- Directed by: Yuri Ozerov
- Starring: Josef Abrahám, Rudlof Hrušínský
- Cinematography: Igor Chernykh
- Music by: Karen Khachaturian
- Production companies: Mosfilm Barrandov
- Release date: 1963;
- Countries: Soviet Union Czechoslovakia
- Languages: Russian Czech

= Velká cesta (film) =

Velká cesta is a 1963 Czechoslovak and Soviet war comedy-drama film. The film starred Josef Kemr.

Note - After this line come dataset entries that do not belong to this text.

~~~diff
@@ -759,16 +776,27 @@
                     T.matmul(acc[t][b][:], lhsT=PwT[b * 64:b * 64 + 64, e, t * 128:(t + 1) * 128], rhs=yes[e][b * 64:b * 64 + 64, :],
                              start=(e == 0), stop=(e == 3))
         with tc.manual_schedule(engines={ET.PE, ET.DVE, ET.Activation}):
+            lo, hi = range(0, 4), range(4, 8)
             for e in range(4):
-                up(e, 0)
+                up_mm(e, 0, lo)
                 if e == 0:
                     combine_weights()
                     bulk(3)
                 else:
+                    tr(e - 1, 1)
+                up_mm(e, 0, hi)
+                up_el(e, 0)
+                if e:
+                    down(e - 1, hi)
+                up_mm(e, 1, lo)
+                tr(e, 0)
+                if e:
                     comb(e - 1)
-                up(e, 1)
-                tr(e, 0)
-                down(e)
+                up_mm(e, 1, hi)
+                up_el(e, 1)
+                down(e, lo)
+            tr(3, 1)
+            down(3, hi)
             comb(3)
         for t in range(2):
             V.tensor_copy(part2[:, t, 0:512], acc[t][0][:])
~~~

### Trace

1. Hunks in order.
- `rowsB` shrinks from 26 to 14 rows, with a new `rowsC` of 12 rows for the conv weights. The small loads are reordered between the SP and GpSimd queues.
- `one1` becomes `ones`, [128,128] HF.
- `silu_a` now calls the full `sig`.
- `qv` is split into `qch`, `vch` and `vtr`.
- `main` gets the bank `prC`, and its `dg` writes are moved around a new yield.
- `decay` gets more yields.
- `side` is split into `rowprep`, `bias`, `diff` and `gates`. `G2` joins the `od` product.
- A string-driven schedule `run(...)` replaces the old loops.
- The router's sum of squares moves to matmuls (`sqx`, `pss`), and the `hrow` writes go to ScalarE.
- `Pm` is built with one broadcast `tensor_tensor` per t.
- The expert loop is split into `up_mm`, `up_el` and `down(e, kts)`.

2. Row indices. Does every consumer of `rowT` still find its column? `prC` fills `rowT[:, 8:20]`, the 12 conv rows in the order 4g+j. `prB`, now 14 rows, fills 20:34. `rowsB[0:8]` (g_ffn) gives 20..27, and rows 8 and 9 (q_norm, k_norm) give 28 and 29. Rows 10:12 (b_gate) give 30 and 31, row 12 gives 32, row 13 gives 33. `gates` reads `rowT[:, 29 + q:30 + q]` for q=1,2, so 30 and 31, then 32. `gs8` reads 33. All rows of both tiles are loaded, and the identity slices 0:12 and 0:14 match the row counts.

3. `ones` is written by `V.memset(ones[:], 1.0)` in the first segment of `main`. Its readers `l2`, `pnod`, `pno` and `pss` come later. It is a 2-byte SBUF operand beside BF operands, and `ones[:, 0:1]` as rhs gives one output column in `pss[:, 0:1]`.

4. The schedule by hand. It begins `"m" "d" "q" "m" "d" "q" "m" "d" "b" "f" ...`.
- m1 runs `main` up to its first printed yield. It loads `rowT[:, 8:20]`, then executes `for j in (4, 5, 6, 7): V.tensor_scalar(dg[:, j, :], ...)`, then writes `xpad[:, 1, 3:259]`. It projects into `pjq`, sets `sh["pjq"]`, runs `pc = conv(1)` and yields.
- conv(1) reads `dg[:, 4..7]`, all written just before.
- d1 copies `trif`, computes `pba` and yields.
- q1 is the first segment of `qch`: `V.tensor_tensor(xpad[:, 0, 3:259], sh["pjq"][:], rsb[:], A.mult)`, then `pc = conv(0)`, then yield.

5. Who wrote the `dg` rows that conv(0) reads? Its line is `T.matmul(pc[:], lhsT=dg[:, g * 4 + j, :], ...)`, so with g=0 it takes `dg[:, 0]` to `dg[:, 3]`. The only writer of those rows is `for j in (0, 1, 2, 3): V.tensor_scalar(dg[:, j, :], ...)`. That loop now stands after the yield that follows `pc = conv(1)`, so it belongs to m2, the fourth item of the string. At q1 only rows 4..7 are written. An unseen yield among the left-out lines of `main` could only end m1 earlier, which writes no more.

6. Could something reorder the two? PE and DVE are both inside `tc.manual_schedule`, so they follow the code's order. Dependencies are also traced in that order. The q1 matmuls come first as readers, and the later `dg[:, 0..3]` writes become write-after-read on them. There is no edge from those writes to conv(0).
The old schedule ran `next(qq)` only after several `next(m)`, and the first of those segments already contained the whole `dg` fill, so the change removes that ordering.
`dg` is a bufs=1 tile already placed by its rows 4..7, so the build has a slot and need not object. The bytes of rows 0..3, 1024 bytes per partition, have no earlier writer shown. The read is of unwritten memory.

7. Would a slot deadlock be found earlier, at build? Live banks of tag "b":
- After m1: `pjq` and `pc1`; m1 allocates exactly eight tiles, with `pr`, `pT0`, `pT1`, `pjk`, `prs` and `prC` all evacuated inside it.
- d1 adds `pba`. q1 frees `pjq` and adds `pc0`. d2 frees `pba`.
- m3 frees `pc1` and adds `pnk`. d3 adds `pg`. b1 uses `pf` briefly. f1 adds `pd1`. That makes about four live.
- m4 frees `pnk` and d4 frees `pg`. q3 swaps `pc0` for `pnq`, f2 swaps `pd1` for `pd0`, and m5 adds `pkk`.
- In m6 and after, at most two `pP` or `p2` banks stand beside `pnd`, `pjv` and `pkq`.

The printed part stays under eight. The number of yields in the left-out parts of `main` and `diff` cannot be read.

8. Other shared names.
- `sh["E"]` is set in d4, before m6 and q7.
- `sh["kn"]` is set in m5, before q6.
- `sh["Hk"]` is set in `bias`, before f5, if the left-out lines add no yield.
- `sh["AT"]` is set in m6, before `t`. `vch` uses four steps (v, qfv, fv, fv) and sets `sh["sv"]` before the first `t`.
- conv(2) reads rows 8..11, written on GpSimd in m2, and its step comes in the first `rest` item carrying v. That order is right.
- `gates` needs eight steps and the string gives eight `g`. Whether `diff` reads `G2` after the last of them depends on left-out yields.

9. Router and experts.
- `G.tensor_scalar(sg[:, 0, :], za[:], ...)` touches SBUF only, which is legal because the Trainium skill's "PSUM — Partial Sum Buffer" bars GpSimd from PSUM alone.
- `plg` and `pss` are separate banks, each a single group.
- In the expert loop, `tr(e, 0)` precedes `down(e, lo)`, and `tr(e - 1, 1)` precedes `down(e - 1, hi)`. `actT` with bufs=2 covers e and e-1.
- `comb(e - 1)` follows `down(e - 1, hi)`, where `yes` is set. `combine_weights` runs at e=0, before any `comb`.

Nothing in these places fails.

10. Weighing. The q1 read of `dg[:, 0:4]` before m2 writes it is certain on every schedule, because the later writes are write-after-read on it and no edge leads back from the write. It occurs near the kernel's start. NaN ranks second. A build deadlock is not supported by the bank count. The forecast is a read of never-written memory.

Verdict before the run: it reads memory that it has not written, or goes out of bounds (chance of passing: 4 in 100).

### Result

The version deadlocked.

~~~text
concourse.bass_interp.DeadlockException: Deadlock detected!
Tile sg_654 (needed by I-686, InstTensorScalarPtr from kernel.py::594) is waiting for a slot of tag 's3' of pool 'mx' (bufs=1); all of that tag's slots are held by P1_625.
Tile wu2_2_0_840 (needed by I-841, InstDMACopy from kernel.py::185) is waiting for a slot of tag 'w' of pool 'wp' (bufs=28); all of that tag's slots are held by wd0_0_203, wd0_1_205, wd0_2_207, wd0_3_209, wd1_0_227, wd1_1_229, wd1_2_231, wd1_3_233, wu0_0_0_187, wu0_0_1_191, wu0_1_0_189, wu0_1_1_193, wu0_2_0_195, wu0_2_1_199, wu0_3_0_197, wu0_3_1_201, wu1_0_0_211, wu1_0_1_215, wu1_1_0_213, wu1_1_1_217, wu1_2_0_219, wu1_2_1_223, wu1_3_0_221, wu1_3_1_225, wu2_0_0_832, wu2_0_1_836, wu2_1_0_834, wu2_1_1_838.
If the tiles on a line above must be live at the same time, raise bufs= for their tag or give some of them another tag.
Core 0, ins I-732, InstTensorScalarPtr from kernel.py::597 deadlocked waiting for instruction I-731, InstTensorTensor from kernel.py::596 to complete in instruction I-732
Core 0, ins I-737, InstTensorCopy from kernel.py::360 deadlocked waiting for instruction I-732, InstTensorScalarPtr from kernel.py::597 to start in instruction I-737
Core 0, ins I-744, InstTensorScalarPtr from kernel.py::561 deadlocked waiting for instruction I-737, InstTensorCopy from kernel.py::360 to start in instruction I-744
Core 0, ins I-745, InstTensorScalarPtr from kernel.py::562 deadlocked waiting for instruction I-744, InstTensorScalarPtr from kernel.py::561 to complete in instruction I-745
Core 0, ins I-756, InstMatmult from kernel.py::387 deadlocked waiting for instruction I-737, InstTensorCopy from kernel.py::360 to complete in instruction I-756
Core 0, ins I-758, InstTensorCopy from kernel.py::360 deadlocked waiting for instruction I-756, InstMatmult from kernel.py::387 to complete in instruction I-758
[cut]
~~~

The film tells the satirical narrative of war, revolution, and resilience, following the young journalist Jaroslav Hašek as he transforms from a rebellious writer to a Red Army commander, penning the iconic adventures of Good Soldier Švejk amidst betrayal, camaraderie, and the cyclical ironies of history.

==Plot==
The film begins with an animated sequence featuring the cheerful figure of the Good Soldier Švejk, whistling a jaunty tune as he strides across a spinning globe. The story centers on the young journalist Jaroslav Hašek, who often clashes with Prague police due to his irreverent and politically subversive behavior. After the outbreak of World War I, Hašek is conscripted into the army and deployed to the Eastern Front. Determined to surrender to the Russians, he finally achieves this through a bold encounter with Russian officer Polivanov, ending up in a POW camp. There, he befriends Josef Strašlipka, a simple and good-natured soldier.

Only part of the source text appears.